The water in the bowls rippled as their “music” bounced around the room. The crystals started to glow, first faintly, then picking up strength like they were lit from within by internal flames.
Grok began to sing, and Kohra gasped (although she didn’t stop shaking that tambourine, not for one damn second). It was the Klliik song, the special one. Gorb paused in his own banjo-strumming, gaping at the handless woman in astonishment. Then he added his gravelly baritone, initially hesitant, but growing in confidence as they built a resonant, multi-layered soundscape together. Kohra even joined in, adding her own tentative but rich alto to whatever parts she could remember from those nights that felt like a hundred years ago.

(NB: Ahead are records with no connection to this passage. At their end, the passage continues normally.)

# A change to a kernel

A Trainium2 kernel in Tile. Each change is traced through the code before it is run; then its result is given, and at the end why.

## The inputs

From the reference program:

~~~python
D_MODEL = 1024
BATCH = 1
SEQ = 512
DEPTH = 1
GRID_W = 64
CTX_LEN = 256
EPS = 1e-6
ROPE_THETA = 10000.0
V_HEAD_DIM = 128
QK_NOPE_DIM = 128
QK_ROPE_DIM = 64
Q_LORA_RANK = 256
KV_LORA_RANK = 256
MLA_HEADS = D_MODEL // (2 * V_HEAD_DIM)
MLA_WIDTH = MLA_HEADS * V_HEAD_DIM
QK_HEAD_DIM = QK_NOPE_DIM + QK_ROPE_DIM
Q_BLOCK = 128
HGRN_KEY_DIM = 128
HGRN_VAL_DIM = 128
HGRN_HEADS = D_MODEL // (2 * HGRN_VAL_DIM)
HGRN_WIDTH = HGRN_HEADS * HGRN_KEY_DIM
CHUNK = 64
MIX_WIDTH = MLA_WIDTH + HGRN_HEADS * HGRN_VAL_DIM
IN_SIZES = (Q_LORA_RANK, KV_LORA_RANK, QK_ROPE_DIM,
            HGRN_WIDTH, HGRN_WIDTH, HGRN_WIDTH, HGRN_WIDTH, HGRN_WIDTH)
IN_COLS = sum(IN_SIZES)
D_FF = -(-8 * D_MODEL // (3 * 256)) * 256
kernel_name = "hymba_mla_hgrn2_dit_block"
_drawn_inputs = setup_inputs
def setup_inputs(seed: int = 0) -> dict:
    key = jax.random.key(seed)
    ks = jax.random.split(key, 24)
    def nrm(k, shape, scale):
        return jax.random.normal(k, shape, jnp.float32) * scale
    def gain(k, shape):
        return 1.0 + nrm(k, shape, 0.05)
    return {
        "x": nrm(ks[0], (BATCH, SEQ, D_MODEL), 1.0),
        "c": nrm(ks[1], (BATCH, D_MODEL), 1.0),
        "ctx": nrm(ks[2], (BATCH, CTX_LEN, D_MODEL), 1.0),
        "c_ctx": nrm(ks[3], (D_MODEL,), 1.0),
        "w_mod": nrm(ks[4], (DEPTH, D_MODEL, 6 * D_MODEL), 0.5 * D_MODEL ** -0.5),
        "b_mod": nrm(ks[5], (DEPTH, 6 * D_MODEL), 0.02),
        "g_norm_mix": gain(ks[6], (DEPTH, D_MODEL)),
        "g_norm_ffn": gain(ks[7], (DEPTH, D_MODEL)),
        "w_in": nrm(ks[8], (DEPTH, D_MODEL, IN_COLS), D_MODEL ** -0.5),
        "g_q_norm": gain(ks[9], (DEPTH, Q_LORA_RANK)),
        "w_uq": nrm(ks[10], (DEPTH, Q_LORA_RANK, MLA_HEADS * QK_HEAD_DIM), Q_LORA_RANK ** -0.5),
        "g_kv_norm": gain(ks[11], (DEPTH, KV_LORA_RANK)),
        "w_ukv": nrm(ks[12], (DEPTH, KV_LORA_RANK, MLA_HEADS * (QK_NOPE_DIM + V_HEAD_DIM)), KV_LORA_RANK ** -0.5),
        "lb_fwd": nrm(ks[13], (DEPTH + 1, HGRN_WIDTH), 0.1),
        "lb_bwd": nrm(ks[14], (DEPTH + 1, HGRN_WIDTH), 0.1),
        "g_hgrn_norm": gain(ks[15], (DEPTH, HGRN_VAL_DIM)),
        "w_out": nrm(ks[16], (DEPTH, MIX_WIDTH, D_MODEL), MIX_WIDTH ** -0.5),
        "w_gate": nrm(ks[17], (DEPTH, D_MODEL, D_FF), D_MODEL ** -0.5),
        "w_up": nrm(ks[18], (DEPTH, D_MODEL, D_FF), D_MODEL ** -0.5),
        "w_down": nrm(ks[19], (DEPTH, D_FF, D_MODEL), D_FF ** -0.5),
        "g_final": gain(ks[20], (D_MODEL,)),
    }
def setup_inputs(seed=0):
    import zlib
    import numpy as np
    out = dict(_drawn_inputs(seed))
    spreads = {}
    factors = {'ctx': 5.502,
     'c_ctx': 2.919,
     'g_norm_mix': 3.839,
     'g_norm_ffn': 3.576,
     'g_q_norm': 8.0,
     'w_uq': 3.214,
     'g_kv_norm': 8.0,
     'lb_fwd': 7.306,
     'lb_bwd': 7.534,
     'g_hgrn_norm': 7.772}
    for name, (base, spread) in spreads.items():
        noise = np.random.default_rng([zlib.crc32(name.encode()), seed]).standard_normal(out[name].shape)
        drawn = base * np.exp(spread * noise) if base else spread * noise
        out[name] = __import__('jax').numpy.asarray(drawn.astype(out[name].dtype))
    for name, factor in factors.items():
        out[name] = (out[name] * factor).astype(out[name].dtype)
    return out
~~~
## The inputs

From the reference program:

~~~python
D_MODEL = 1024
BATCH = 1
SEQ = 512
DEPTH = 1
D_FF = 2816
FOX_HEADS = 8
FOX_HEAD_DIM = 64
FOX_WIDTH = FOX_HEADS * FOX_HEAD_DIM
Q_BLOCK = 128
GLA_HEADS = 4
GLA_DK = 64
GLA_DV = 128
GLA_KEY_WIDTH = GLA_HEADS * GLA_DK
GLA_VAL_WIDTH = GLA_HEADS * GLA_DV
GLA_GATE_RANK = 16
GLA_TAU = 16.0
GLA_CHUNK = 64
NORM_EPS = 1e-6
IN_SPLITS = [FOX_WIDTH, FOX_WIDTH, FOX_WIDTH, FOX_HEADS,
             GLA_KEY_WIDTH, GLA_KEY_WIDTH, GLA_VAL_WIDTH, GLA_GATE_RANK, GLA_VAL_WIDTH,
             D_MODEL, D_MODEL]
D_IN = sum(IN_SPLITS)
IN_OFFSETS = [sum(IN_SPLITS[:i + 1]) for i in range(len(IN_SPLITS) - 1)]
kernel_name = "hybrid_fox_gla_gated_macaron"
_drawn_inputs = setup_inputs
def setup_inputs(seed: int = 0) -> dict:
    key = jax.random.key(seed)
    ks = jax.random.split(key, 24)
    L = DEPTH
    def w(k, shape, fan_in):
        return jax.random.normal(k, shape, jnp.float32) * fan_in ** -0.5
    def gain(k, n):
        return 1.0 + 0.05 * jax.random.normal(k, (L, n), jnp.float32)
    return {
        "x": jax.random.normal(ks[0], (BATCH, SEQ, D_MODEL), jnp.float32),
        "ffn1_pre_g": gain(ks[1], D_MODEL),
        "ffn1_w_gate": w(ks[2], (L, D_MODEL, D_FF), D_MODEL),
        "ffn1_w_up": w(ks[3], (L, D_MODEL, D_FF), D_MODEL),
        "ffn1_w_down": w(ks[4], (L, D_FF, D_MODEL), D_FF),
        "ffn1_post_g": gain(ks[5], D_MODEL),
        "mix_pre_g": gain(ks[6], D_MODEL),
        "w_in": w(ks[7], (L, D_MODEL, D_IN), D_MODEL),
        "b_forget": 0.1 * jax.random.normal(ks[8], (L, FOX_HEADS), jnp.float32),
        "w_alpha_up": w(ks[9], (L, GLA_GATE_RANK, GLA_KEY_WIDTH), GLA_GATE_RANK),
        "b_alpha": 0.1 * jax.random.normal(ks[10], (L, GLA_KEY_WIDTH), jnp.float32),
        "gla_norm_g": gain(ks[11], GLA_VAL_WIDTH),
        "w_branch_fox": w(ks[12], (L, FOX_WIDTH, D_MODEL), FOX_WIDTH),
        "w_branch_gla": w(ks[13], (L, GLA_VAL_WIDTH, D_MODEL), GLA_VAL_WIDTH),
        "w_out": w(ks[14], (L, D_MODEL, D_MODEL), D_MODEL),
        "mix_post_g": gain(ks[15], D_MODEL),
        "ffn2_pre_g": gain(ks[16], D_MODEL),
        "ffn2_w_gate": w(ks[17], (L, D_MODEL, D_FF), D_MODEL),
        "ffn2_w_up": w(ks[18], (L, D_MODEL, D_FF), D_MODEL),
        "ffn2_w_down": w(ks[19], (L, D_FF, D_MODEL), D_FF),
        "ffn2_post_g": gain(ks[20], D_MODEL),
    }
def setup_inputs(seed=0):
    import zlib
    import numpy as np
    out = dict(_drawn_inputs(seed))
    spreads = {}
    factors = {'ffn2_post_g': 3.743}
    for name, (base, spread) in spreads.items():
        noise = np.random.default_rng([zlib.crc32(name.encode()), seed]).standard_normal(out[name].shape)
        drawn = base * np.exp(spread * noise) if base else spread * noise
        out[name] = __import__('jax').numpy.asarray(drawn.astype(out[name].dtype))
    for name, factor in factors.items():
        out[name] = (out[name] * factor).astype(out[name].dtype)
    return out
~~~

Icy tendrils clawed at her heart, like the dead fingers of ten thousand corpses. She could see the others’ eyes glazing over and rolling back into their heads. Melkorn fell. Then Reilly, Devona, Dominic, and finally, Lenny, succumbing to a soul-sucking inner enervation.
Still Kohra sang, not even trying to remember anymore, just giving herself over to the song. Her voiced blended with Gorb’s and Grok’s, becoming more nuanced, fuller, until she felt like she was singing with her whole body, the sound coming straight from her guts instead of her throat.
Her heart felt cold, like it was dying.
Her mind filled with fog.
In her last moment of consciousness, as her body hit the floor, “Kohra” disappeared, replaced by a Song.